▶ _GIVEN RECORDS_

------

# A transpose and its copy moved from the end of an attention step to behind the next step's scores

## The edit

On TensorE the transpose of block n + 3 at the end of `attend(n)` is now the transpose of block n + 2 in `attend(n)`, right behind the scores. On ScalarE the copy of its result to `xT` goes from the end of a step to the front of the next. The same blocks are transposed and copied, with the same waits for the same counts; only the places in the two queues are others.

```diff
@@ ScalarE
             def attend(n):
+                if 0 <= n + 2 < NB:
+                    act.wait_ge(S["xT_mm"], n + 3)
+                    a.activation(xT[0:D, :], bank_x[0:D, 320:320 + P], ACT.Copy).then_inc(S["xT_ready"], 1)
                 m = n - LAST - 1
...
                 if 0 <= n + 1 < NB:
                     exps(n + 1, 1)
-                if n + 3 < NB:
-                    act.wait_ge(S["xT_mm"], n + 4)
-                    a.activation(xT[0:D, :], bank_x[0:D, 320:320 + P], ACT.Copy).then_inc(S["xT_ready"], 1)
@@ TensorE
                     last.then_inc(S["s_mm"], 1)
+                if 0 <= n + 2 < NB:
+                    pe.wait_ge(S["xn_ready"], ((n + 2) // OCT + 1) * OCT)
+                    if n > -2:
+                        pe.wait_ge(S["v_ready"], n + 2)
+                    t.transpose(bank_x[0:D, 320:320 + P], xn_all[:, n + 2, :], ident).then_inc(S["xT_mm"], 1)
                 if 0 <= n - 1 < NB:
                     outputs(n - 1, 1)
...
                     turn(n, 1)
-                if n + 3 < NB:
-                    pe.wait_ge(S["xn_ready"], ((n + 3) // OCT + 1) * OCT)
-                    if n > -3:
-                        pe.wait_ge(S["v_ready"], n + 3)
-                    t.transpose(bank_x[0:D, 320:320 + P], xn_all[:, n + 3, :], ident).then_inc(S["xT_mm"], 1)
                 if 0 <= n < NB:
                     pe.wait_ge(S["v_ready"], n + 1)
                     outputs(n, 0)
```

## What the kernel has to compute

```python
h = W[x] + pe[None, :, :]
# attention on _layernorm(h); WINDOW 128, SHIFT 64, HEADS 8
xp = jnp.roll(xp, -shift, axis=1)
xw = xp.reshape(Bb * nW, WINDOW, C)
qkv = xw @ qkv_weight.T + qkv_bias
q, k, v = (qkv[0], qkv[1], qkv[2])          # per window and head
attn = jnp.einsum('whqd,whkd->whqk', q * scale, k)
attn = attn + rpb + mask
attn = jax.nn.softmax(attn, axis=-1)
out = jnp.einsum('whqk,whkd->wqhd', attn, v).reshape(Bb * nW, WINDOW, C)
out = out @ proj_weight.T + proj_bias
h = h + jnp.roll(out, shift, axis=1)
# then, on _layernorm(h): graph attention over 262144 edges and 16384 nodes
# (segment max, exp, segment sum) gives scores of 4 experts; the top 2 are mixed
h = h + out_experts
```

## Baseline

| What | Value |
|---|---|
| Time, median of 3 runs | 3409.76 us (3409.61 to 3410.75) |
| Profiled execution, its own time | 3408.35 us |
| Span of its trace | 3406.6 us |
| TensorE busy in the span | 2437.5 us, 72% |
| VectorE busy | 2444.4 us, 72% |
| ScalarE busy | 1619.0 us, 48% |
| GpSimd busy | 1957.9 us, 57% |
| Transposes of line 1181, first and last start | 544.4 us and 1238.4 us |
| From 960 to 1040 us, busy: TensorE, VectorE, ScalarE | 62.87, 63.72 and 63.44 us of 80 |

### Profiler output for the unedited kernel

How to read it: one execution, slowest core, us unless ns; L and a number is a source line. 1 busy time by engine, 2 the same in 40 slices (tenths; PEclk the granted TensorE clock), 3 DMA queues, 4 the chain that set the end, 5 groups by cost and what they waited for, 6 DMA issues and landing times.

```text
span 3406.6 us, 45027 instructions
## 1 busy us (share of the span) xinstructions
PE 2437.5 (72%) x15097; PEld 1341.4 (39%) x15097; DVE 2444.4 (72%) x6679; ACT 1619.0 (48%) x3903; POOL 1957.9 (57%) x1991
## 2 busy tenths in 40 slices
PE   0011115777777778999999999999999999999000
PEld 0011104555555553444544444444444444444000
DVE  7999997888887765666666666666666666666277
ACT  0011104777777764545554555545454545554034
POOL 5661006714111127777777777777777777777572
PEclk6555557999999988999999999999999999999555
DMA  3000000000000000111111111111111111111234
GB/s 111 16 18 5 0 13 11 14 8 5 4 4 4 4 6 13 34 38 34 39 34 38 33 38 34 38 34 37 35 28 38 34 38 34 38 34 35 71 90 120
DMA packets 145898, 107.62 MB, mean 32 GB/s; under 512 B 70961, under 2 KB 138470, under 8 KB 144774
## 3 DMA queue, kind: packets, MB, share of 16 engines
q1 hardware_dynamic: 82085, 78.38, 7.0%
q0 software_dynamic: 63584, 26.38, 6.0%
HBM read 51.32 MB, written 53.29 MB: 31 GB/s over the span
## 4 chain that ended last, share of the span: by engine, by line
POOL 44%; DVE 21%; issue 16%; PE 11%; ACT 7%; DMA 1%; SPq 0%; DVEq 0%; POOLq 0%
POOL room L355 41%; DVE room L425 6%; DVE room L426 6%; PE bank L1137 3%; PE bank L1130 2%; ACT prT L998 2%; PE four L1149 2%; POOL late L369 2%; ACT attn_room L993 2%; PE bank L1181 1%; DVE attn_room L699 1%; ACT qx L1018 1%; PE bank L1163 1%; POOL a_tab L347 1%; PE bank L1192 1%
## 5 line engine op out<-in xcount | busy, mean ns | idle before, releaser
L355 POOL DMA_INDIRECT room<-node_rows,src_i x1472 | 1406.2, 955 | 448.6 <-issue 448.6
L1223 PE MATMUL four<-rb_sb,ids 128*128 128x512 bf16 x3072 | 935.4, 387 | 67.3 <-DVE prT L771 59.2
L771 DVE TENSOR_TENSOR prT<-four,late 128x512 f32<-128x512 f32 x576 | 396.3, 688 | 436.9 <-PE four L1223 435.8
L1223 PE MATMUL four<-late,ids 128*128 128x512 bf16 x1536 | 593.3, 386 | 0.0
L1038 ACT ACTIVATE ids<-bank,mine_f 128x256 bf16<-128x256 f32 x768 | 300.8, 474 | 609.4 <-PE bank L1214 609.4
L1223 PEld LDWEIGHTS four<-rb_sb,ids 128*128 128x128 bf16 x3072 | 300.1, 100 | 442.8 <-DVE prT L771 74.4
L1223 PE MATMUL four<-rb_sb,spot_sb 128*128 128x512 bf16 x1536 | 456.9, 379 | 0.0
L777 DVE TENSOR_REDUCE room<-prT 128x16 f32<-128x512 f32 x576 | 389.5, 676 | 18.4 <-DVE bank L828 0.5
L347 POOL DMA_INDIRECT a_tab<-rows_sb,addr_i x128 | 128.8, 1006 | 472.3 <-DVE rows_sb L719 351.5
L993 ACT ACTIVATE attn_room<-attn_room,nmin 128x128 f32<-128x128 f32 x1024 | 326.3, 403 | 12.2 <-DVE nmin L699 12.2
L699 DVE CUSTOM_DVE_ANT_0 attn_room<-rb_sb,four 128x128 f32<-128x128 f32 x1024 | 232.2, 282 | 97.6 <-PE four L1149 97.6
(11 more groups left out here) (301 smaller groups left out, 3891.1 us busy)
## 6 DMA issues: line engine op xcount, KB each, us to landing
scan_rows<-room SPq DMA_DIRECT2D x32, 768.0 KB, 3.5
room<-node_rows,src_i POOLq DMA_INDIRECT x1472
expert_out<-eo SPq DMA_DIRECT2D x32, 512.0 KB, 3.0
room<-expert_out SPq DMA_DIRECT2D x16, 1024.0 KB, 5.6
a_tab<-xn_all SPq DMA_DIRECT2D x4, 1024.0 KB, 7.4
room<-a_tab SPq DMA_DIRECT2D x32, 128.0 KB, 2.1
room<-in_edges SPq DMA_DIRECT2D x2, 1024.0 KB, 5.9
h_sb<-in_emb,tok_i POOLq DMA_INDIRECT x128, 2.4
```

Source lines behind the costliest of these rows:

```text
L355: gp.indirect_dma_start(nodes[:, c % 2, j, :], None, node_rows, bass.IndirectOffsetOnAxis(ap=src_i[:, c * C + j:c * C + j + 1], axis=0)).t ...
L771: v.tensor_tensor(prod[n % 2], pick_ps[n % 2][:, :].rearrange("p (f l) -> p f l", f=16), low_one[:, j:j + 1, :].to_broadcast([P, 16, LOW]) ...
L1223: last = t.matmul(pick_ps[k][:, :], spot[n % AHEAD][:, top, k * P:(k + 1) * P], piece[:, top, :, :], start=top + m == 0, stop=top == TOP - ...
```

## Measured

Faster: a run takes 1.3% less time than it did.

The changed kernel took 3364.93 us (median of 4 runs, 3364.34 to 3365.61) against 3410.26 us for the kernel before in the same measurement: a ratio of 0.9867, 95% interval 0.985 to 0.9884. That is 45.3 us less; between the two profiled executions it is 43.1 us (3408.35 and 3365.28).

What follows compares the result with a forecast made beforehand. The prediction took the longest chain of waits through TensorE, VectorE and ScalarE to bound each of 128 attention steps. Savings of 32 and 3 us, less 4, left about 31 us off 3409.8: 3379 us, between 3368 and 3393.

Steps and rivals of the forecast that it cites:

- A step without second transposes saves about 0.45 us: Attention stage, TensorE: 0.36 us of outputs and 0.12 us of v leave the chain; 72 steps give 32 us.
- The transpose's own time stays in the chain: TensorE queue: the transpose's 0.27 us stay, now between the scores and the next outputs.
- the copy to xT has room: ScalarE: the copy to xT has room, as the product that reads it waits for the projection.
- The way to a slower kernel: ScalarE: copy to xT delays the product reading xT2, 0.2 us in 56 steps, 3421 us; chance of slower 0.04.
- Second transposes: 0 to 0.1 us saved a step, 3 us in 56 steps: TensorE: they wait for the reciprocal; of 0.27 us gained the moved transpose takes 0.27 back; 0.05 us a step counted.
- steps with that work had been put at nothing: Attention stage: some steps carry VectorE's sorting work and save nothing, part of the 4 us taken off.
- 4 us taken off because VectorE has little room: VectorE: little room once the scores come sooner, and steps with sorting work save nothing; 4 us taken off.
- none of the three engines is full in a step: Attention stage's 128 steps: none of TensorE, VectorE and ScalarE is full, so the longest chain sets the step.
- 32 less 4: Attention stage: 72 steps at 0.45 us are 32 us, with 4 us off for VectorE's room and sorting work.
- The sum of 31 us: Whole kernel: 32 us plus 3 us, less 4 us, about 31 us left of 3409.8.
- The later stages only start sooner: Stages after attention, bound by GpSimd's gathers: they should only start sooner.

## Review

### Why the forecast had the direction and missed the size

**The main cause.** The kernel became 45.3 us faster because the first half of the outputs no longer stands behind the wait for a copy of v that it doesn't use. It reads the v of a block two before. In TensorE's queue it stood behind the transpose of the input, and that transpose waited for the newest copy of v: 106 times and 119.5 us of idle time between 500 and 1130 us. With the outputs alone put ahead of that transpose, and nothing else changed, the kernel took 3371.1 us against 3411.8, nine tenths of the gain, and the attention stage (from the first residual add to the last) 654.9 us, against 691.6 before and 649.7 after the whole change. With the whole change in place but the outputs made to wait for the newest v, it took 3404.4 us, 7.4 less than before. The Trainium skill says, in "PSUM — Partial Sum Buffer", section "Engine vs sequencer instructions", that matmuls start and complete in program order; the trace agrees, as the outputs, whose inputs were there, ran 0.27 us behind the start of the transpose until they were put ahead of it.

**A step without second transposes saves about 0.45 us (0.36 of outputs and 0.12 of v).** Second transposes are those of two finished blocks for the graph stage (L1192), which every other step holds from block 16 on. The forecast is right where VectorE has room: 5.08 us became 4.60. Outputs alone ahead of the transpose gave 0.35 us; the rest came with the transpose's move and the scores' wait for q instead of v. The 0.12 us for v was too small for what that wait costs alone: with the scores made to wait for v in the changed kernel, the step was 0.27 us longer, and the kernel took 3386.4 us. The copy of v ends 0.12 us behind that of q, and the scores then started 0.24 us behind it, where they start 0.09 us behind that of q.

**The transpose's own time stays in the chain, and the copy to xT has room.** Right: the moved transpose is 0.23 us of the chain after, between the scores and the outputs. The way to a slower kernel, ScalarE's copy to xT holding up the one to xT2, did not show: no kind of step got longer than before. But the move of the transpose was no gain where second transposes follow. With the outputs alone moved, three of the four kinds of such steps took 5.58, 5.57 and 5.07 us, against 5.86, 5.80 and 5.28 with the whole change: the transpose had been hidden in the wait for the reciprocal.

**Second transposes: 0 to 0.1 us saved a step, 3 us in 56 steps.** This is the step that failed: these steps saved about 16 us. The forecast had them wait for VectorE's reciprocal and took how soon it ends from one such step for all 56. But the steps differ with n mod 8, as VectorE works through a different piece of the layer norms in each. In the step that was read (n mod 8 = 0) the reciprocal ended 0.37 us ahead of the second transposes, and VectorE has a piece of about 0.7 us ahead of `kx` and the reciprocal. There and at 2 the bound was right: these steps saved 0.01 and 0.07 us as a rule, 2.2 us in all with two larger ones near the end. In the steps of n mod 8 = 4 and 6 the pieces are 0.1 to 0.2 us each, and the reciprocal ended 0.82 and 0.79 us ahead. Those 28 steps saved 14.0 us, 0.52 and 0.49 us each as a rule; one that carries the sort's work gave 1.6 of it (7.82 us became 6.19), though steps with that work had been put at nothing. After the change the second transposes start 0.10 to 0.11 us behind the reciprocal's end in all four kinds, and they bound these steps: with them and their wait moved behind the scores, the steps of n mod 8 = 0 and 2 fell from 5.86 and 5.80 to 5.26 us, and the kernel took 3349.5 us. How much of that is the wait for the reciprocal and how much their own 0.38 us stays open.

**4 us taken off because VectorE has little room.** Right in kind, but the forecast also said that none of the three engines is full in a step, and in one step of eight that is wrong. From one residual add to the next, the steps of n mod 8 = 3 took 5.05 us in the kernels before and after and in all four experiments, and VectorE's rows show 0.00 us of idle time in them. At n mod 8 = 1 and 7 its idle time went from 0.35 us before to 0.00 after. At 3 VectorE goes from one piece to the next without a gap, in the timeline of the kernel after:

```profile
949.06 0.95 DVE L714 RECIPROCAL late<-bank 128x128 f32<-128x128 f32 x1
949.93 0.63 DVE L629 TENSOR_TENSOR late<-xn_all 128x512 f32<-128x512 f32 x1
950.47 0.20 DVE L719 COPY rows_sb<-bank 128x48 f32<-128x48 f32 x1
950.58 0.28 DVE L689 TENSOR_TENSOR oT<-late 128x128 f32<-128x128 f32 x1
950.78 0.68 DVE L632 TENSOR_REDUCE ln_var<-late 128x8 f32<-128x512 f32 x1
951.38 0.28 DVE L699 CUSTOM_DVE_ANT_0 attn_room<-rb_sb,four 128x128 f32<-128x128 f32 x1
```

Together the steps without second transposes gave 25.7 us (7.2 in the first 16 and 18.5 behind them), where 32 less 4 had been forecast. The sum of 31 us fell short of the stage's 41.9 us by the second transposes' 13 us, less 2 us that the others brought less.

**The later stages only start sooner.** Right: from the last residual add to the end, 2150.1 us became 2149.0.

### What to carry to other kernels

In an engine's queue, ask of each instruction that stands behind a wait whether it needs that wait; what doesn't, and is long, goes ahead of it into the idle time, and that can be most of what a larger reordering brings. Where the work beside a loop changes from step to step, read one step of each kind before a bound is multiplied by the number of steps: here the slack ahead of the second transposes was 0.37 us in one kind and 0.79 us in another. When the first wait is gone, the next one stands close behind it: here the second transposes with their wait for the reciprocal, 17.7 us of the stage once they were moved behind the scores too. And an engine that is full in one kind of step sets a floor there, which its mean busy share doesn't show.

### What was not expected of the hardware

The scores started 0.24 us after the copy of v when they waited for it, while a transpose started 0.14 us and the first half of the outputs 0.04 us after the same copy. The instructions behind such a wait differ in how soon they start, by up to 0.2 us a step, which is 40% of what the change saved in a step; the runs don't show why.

------

▶ _INSTRUCTIONS TO FOLLOW_
Looking at the records above, work out how many lines contain "xcount". Give the number only.

▶ _SOLUTION_
2